In the blink of an eye, we were all in school and by the late 1960s, had finished our Cambridge A Levels. Many classmates had gone for further studies, others to start work.

By 20 years of age, a quarter of our lives had been spent.

The following quarter, from 20 to 40, were spent building a career in business which, for me, had involved working for multinational corporations dealing with everything from fast moving consumer goods to motor vehicles with employers criss-crossing the globe.

The third quarter of my life, from 40 to 60, I had gone into my own, having set up my own business in the film production services industry and gone into editing, writing and voluntary community work.

What has happened too during the past two or three decades, with both parents approaching their third and fourth stages of ageing, was that my siblings and I had found that we had to devote more of our time towards their care and attention.

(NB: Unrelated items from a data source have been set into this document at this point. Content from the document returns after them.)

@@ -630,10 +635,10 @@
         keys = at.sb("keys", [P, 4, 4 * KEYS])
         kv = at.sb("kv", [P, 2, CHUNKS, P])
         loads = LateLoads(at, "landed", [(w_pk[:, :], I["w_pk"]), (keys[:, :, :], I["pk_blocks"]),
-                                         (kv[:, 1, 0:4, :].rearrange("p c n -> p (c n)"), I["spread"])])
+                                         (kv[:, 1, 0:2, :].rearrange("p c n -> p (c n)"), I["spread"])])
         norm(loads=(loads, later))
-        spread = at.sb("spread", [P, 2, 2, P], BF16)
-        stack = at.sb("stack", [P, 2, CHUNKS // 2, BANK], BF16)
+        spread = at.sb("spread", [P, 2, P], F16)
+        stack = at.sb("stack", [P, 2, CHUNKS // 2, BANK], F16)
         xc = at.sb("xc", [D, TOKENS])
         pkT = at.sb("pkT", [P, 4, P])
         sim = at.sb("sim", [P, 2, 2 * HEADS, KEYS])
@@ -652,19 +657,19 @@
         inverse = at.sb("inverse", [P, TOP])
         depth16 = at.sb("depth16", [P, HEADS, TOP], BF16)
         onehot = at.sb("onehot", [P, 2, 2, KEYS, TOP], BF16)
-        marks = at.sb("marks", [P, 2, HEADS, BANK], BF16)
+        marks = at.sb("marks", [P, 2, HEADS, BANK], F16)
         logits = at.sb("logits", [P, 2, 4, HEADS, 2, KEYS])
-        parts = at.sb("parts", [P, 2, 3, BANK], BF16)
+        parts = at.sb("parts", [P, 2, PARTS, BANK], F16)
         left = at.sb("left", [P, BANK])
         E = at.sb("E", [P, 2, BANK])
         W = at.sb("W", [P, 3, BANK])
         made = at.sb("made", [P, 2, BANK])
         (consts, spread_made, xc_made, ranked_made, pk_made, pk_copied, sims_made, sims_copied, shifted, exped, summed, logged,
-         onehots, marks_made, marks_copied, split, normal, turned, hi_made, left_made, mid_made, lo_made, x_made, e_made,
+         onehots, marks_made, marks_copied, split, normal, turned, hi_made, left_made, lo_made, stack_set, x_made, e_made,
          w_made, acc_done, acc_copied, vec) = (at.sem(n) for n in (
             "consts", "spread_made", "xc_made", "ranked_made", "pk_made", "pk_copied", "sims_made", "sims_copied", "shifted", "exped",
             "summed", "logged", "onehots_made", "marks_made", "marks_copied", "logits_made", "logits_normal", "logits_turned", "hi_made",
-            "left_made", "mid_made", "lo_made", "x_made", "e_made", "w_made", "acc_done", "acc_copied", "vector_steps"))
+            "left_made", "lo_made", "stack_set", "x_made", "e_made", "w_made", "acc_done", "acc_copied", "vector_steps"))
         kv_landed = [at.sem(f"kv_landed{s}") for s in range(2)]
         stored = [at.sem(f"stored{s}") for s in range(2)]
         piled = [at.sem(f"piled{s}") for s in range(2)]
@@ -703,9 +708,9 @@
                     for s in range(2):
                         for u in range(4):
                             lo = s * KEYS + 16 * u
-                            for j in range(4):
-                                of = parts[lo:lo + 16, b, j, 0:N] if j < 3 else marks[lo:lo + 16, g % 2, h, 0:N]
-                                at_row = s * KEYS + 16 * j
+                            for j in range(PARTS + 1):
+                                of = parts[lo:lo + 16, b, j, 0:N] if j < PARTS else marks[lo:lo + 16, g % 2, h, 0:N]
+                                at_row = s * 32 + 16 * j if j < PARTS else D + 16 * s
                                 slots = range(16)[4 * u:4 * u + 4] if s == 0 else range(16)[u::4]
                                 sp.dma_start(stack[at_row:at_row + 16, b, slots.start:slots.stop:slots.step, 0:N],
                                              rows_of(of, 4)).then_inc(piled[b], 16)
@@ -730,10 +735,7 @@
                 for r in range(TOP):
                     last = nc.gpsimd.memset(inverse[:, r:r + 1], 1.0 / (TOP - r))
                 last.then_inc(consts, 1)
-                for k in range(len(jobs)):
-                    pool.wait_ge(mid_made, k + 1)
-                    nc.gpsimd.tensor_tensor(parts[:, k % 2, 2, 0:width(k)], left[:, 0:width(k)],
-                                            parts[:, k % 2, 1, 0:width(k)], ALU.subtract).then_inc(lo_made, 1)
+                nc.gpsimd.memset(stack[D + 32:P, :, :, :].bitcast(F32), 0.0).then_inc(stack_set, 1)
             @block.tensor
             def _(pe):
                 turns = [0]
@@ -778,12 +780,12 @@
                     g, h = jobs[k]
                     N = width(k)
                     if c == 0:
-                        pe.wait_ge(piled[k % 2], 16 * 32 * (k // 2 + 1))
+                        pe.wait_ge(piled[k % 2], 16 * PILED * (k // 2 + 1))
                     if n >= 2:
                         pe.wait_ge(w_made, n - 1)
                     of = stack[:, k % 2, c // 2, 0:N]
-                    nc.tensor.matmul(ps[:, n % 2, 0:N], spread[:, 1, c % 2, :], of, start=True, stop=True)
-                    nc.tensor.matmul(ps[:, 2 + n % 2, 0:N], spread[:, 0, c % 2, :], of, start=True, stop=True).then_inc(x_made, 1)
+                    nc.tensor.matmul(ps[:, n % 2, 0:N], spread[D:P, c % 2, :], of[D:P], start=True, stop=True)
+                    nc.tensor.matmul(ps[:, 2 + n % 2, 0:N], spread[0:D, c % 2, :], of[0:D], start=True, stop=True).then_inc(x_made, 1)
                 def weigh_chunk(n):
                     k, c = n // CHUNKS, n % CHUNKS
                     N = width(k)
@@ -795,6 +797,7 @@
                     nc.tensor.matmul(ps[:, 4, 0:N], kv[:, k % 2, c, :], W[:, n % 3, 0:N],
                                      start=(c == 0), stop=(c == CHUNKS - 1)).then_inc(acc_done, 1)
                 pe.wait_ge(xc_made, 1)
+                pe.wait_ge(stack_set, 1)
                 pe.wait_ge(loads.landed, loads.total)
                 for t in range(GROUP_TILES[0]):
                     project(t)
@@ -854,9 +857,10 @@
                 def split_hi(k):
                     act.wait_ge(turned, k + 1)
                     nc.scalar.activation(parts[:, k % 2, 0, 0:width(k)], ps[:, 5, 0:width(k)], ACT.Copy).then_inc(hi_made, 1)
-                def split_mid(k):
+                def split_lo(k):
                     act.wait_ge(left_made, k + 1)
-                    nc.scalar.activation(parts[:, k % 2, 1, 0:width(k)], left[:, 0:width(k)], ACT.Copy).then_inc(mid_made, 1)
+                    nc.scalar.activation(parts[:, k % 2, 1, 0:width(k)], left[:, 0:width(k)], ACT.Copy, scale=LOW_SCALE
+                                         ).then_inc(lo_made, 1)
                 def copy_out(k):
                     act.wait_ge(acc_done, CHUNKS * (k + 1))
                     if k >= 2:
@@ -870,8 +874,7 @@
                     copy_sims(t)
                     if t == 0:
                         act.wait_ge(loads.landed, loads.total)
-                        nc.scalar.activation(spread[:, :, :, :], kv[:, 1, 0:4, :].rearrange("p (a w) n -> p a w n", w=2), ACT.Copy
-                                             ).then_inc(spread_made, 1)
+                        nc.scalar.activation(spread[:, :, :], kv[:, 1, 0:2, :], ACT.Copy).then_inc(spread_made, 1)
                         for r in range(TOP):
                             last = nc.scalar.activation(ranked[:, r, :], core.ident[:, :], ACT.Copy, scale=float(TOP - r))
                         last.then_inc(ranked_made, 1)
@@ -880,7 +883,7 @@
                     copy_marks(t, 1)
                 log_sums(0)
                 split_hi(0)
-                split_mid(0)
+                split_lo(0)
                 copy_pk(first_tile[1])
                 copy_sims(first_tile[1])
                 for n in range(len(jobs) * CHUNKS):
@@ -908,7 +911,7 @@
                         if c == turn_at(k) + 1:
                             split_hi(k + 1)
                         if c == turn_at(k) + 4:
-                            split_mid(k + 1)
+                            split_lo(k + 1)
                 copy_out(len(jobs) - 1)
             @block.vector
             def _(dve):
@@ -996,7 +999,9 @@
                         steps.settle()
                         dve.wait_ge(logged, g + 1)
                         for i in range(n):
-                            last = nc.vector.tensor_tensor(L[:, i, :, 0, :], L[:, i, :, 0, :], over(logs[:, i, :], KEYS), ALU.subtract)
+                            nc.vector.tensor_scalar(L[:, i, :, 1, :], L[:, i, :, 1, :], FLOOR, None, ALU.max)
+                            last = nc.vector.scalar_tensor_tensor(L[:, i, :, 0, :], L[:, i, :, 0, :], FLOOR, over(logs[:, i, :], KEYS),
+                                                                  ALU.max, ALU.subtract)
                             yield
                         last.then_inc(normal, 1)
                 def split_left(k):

We were fortunate that we were living in close proximity to them both and were able to extend whatever care and assistance when required, which became more and more needed towards the final years.

Mum passed on eight years ago at age 85, and Dad in October 2022 at age 96 – both had led much fulfilled lives fully devoted to Our Almighty God.

This photo, taken in 2018, shows the columnist (standing, centre) and his family: flanking him were sister Edwina and brother Edric, while those seated were (from left) brother Prof Dr Edmund, their father Ong Kee Bian, and sister Edrea.

I shall conclude with two of my favourite quotes on ageing:

  1. “The older you get, the more you realise you have no desire for drama, conflict and any kind of intensity. You just want a cosy home, a nice book and a person who knows how you drink your coffee.”
  2. “As you get older, you become quieter. Because you realise how much nonsense you’ve wasted your time on. And now you know that peace is more important than anything else.”

May the Good Lord continue to guide us all in our path and journey towards our final home.

Bless all our ‘elderlies and seniors’, and may they never ever feel their age, but be ever youthful and be young at heart for as long as they want to be!